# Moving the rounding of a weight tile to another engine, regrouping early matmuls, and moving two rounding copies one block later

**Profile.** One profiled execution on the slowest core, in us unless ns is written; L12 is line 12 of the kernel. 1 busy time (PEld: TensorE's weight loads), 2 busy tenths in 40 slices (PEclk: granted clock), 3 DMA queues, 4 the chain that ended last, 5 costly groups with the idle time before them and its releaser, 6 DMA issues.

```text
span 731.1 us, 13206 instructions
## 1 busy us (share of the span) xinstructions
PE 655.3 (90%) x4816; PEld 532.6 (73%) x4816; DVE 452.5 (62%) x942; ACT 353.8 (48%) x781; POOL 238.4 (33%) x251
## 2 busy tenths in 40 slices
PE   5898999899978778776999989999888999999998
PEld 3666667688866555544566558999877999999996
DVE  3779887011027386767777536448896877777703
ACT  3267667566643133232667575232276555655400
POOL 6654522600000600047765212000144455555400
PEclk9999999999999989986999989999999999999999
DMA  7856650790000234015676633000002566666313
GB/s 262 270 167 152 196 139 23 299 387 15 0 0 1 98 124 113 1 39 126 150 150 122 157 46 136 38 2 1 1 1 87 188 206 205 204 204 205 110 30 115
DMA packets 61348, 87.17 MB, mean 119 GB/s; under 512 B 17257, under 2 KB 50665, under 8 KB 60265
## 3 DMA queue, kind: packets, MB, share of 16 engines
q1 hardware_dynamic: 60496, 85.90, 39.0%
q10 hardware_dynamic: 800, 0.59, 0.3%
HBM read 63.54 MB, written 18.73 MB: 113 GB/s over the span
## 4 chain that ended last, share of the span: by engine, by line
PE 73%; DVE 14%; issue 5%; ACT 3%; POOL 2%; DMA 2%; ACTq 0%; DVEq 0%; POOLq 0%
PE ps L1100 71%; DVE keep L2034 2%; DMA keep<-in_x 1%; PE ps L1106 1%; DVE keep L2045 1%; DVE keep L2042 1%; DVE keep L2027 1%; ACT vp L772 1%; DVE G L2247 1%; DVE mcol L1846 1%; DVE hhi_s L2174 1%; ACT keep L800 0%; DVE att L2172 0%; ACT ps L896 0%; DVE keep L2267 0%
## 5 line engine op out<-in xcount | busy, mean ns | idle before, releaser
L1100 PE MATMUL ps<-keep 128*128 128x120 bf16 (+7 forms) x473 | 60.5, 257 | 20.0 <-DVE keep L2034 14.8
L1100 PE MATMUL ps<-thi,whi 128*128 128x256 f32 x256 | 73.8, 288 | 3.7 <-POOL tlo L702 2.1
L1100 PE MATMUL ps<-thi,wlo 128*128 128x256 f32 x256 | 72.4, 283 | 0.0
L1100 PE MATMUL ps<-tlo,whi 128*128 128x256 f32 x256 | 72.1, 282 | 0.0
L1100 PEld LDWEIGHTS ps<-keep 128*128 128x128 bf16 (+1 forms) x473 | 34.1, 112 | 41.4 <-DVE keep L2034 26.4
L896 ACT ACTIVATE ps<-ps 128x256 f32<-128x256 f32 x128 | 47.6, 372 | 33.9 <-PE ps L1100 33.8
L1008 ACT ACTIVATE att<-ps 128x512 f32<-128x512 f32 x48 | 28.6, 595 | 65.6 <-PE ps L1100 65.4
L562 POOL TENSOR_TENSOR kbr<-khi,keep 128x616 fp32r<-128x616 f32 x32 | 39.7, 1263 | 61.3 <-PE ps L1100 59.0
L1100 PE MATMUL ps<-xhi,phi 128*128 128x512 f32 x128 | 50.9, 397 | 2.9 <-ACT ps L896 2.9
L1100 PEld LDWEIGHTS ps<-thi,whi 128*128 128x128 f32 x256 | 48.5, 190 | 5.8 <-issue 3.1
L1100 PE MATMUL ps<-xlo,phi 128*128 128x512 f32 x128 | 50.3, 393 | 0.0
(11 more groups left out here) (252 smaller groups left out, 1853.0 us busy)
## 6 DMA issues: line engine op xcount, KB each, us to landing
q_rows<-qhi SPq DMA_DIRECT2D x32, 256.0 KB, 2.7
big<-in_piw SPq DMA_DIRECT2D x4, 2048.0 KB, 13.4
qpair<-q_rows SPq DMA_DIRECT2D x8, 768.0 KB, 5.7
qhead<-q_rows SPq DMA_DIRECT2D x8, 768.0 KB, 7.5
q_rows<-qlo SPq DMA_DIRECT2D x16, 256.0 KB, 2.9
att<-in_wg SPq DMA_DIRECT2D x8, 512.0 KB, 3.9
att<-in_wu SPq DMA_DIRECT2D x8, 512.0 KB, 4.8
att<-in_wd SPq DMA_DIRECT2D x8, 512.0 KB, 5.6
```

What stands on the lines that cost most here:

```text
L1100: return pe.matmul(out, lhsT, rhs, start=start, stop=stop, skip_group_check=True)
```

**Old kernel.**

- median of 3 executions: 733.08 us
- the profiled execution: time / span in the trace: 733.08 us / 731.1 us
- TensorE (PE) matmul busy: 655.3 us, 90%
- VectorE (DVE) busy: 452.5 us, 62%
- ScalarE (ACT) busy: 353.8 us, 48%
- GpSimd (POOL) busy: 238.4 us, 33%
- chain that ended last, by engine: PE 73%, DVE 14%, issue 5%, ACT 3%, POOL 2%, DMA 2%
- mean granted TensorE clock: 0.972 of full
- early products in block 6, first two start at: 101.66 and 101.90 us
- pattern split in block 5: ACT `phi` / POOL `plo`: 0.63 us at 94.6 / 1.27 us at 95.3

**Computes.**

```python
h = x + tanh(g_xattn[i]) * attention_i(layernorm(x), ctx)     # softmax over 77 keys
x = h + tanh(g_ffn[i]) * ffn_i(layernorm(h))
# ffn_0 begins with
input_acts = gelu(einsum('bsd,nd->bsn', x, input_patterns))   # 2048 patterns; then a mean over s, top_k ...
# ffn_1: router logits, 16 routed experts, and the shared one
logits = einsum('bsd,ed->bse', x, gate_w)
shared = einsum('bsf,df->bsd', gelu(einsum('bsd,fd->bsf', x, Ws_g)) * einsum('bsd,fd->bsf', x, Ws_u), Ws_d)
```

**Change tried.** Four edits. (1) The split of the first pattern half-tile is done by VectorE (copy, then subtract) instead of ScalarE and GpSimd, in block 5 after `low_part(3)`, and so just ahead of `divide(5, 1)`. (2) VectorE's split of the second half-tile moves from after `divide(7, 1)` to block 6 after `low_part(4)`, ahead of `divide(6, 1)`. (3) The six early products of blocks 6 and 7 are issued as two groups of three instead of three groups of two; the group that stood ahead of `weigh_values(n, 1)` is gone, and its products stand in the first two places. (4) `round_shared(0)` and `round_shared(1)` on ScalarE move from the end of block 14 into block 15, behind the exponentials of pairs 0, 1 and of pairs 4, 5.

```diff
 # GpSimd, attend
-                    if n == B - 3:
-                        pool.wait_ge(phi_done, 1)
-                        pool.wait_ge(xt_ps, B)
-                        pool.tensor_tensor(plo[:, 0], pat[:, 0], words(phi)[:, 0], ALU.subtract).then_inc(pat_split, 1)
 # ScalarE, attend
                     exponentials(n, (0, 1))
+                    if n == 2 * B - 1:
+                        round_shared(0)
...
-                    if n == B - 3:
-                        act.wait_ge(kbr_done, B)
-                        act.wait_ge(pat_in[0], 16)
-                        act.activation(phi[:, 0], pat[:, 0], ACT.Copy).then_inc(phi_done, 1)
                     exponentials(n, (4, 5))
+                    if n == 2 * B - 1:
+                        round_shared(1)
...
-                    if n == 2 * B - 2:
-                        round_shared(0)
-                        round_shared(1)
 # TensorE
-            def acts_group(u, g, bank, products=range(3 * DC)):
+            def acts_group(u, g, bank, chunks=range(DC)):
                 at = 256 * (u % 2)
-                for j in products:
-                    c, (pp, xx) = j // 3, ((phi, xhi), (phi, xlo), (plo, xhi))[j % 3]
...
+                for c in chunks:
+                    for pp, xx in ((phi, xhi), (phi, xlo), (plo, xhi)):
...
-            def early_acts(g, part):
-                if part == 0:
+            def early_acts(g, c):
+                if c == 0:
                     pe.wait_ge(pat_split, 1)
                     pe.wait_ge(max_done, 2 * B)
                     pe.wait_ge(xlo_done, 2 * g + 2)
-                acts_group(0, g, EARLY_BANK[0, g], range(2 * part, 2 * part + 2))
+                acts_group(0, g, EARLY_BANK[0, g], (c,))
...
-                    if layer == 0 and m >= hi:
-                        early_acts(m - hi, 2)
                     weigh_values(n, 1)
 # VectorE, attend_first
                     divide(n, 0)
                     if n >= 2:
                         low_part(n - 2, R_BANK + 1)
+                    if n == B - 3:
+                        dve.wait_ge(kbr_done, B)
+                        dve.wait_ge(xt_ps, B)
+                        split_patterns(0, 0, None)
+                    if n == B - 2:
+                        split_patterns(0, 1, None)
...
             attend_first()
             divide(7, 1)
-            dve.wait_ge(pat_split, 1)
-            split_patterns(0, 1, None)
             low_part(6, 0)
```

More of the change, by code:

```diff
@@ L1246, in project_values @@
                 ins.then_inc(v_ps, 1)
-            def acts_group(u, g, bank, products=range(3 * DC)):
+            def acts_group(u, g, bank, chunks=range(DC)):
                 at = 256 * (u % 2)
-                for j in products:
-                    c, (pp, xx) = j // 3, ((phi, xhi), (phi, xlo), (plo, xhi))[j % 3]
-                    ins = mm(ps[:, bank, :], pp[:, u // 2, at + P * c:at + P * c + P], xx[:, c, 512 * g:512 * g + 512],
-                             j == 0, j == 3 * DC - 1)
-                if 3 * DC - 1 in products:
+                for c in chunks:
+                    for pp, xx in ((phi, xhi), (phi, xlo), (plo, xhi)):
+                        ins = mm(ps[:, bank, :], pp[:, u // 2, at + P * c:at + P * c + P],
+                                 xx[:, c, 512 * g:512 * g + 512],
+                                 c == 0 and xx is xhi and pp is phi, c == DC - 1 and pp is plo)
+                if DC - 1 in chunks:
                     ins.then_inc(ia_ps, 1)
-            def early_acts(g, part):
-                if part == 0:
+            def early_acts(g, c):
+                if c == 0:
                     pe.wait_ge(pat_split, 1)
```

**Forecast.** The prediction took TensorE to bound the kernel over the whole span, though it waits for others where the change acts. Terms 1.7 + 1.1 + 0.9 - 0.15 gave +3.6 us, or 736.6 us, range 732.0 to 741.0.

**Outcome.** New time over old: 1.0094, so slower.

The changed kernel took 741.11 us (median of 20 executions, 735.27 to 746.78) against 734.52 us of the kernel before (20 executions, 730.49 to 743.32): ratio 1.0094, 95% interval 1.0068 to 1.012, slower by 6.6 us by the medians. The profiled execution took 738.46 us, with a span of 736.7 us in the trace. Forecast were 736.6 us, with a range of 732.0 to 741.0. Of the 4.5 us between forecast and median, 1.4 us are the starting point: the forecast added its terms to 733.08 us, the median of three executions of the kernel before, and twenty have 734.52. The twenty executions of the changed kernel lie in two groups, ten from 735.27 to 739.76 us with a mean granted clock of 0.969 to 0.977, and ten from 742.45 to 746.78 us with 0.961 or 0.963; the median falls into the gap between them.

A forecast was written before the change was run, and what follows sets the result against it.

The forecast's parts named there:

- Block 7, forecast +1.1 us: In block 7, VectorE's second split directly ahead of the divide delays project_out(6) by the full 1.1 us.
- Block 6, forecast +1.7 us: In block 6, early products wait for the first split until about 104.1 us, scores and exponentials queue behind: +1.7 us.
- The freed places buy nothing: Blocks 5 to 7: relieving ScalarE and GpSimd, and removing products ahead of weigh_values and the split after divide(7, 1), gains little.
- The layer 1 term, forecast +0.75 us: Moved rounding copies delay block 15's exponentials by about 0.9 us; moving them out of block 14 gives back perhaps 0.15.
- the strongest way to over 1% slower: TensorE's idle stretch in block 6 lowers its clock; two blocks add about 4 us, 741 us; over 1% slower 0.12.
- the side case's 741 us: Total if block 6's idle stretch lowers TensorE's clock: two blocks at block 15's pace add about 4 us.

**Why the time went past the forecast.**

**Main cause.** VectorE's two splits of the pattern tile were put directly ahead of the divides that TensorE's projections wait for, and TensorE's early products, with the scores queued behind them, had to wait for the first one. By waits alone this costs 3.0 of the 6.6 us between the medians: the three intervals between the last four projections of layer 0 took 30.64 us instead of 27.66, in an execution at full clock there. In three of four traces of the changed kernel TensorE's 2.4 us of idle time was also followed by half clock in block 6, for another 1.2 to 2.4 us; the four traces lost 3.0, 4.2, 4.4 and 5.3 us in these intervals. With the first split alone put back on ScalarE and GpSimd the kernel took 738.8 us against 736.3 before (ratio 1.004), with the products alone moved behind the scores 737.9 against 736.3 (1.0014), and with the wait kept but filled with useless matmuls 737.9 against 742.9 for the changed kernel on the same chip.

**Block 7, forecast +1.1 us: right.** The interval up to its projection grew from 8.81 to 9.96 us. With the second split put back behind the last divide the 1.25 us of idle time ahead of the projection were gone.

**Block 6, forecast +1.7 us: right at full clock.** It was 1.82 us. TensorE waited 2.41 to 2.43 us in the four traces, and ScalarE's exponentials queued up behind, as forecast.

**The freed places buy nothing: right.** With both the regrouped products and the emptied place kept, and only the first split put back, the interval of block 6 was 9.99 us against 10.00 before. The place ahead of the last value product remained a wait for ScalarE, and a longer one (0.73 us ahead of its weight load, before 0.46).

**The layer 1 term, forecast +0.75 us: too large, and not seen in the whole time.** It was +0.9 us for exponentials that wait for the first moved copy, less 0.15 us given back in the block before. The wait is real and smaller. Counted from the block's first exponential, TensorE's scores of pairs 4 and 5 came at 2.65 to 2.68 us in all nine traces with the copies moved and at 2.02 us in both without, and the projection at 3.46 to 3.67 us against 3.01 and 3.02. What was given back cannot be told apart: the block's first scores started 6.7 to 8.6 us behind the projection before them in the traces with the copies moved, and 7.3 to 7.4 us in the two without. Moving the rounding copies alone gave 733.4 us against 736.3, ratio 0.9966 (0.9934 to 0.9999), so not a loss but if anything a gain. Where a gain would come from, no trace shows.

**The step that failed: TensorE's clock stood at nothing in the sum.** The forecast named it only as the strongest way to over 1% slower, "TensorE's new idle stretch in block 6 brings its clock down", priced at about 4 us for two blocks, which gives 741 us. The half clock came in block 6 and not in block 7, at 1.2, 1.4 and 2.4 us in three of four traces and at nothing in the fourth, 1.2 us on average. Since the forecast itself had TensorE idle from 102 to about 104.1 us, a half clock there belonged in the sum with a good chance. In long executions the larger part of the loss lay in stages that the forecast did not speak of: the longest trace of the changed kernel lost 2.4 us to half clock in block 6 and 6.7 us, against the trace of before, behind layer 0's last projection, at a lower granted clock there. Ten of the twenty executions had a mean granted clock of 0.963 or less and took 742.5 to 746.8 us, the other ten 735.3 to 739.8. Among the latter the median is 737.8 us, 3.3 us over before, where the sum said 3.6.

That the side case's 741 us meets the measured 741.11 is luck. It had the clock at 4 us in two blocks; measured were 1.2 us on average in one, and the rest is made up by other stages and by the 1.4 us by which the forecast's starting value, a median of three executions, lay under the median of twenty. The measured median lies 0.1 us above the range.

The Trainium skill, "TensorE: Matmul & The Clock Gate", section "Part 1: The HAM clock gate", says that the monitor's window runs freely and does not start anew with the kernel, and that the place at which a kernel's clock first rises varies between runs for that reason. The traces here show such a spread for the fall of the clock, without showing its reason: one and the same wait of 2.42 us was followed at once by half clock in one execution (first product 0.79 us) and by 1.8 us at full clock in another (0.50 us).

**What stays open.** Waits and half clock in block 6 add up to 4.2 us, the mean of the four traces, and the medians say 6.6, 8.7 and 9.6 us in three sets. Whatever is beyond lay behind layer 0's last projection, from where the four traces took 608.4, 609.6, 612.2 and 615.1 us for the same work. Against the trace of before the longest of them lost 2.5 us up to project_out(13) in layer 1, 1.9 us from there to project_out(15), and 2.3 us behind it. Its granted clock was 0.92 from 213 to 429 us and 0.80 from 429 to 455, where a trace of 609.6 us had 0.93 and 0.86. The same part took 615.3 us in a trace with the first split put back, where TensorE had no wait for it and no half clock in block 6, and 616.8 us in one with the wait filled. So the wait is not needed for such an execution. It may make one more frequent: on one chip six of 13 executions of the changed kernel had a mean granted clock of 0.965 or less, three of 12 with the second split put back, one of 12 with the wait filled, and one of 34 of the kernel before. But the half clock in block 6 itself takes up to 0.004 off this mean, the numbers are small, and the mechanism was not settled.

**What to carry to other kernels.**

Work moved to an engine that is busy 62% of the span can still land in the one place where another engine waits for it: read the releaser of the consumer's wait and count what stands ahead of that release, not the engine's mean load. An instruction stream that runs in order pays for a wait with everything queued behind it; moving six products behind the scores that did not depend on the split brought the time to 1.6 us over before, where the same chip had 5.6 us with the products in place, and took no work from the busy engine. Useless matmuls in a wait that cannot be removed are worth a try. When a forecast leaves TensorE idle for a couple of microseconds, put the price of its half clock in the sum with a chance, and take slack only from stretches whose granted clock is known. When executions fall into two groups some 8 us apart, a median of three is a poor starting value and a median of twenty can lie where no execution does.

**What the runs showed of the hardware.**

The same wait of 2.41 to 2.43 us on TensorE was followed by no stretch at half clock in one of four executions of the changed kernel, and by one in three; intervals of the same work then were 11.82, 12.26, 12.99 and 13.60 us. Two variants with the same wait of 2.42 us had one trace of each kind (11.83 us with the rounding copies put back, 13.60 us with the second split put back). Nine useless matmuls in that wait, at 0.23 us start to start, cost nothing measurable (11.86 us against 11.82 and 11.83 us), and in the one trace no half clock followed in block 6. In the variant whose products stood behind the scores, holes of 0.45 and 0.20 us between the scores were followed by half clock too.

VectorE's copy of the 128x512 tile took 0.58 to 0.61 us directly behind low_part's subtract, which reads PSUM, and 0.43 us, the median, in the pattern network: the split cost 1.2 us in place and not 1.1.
------------
TASK STATEMENT:
Only the last part of the entries above is needed: please copy the line with "of the hardware.**" and each line after it exactly.

ANSWER TO THE EXERCISE:
**What the runs showed of the hardware.**

The same wait of 2.41 to 2.43 us on TensorE was followed by no stretch at half clock in one of four executions of the changed kernel, and by one in three; intervals of the same work then were 11.82, 12.26, 12.99 and 13.60 us. Two variants with the same wait of 2.42 us had one trace of each kind (11.83 us with the rounding copies put back, 13.60 us with the second split put back). Nine useless matmuls in that wait, at 0.23 us start to start, cost nothing measurable (11.86 us against 11.82 and 11.83 us), and in the one trace no half clock followed in block 6. In the variant whose products stood behind the scores, holes of 0.45 and 0.20 us between the scores were followed by half clock too.

VectorE's copy of the 128x512 tile took 0.58 to 0.61 us directly behind low_part's subtract, which reads PSUM, and 0.43 us, the median, in the pattern network: the split cost 1.2 us in place and not 1.1.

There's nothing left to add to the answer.